__Given records__.
•••••

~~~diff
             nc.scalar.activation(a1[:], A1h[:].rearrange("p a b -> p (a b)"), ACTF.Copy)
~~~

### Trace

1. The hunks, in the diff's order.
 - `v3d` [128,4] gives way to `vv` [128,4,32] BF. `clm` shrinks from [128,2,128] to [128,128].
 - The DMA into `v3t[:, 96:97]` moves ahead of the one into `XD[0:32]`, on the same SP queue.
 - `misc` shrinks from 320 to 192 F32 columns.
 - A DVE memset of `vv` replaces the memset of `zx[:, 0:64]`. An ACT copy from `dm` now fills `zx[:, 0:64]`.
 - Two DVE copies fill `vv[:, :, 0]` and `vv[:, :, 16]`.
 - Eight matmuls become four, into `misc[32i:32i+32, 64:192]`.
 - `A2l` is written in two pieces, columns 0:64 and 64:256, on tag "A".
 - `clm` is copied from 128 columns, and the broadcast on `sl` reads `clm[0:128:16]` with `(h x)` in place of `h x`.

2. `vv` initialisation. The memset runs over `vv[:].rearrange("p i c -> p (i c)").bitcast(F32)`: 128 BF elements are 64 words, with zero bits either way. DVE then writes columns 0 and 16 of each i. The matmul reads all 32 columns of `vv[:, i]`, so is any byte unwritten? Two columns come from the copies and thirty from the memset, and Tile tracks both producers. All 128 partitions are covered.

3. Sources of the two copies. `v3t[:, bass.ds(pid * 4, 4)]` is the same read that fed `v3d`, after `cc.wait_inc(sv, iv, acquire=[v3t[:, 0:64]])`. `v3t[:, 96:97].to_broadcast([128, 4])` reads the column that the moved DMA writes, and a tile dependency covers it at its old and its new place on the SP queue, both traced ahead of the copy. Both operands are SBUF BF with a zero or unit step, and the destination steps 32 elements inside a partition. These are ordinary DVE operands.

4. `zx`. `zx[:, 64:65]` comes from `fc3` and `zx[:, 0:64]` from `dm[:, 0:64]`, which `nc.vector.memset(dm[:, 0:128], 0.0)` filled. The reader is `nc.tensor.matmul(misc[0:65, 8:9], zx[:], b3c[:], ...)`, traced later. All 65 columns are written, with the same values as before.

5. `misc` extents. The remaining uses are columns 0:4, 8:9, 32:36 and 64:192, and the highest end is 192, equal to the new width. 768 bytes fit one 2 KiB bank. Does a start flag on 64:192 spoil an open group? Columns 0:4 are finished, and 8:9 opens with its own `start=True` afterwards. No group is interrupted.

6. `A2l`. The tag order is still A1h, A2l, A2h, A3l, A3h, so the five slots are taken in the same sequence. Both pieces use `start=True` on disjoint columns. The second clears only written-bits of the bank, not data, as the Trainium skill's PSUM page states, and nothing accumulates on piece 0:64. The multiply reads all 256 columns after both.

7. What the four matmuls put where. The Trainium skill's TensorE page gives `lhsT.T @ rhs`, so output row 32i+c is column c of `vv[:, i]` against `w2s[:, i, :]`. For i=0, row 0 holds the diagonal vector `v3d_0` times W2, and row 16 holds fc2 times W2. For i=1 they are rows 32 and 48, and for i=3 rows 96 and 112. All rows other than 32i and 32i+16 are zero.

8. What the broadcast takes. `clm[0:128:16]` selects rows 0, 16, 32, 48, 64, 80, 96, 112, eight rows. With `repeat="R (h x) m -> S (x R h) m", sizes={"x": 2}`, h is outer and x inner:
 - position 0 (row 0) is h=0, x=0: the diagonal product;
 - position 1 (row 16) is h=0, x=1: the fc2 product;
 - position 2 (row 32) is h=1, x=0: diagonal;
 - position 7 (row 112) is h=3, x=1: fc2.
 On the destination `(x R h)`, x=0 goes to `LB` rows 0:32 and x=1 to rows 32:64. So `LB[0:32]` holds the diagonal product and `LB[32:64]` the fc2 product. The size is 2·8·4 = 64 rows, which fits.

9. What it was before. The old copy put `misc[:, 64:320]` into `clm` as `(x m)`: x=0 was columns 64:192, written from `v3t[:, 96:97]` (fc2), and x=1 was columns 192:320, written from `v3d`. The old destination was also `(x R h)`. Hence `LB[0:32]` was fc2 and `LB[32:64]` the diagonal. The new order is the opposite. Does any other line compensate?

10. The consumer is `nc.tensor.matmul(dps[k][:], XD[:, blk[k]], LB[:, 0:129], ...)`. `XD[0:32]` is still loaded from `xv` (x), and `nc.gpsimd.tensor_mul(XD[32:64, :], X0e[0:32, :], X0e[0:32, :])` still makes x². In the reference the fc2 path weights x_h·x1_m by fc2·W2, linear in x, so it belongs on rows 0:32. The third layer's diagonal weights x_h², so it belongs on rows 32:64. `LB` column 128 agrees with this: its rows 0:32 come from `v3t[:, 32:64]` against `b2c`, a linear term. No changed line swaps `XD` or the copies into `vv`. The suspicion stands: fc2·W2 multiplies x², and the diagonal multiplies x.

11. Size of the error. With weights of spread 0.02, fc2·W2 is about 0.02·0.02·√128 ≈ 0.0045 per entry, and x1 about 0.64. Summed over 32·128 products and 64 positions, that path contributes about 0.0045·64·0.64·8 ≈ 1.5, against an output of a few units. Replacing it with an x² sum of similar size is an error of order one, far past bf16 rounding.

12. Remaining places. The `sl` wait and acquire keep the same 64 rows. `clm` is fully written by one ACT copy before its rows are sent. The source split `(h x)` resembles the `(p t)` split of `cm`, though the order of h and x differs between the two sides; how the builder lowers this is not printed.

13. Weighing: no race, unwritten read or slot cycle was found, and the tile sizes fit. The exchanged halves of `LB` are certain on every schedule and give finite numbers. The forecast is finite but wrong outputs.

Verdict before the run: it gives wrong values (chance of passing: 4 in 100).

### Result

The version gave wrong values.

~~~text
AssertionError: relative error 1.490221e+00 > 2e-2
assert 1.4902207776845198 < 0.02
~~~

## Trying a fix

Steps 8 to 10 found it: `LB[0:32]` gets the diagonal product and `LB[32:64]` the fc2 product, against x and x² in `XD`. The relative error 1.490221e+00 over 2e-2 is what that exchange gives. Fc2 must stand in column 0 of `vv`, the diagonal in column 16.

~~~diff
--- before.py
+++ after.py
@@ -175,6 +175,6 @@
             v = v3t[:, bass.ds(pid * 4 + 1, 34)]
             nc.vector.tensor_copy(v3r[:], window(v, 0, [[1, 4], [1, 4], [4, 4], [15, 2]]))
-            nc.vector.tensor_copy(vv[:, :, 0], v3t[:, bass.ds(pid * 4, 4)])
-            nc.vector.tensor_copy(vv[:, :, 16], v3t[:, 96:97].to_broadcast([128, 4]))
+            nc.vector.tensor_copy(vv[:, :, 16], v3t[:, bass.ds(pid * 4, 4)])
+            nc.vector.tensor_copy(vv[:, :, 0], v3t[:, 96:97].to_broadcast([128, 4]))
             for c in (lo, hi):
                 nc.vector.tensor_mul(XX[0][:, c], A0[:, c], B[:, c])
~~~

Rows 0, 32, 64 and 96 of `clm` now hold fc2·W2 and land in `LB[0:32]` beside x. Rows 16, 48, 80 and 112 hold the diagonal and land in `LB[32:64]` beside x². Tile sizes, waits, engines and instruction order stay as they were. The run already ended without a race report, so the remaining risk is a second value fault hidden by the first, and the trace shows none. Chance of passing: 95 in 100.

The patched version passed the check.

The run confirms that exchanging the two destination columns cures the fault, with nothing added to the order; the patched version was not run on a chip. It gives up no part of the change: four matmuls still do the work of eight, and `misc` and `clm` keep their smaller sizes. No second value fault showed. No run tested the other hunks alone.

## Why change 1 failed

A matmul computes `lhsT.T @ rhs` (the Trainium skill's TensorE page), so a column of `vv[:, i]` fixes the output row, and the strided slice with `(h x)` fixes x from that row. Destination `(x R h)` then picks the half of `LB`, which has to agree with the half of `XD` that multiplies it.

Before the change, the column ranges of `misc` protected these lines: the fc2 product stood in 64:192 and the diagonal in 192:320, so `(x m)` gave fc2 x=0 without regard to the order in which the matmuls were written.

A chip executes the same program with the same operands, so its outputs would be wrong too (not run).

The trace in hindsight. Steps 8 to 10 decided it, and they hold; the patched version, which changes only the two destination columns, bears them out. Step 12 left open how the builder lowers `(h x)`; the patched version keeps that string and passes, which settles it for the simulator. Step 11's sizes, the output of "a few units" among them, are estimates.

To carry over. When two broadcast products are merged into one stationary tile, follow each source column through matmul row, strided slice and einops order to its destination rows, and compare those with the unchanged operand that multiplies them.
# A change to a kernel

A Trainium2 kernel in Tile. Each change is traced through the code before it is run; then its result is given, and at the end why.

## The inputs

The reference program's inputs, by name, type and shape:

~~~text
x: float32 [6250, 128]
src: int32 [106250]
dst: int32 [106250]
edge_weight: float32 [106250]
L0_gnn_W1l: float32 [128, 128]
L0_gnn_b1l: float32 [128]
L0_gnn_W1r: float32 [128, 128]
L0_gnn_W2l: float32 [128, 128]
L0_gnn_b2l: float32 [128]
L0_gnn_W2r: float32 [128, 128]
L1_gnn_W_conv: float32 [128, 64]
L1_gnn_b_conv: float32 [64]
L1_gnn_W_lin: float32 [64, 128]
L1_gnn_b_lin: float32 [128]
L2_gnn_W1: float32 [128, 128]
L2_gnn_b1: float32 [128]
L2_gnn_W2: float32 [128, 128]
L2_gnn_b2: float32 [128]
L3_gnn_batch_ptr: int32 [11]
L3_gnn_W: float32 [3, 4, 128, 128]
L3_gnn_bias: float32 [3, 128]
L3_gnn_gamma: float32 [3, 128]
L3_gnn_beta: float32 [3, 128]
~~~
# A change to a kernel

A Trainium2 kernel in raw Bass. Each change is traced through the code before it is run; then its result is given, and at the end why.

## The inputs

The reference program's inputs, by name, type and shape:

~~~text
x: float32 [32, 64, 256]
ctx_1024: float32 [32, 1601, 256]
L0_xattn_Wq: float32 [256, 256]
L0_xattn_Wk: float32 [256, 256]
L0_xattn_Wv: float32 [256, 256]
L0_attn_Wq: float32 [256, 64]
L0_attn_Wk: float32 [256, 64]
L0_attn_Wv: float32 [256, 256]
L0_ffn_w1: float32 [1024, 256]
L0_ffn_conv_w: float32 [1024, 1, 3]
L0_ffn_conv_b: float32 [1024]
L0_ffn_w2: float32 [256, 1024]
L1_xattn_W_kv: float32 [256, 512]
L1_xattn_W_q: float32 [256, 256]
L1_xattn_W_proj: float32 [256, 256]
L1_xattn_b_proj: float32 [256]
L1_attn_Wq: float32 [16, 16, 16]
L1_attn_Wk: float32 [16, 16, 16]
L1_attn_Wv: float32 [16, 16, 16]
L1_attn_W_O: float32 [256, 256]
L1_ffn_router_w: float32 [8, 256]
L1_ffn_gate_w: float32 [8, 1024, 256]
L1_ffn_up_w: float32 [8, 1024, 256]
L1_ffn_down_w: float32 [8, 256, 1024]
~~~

•••••

__Exercise instructions__. Reproduce exactly the section above that begins at the line containing "- Eight matmuls" and ends at the line containing "partitions are covered.", leaving out all other lines.

__Your solution__.
 - Eight matmuls become four, into `misc[32i:32i+32, 64:192]`.
 - `A2l` is written in two pieces, columns 0:64 and 64:256, on tag "A".
 - `clm` is copied from 128 columns, and the broadcast on `sl` reads `clm[0:128:16]` with `(h x)` in place of `h x`.

2. `vv` initialisation. The memset runs over `vv[:].rearrange("p i c -> p (i c)").bitcast(F32)`: 128 BF elements are 64 words, with zero bits either way. DVE then writes columns 0 and 16 of each i. The matmul reads all 32 columns of `vv[:, i]`, so is any byte unwritten? Two columns come from the copies and thirty from the memset, and Tile tracks both producers. All 128 partitions are covered.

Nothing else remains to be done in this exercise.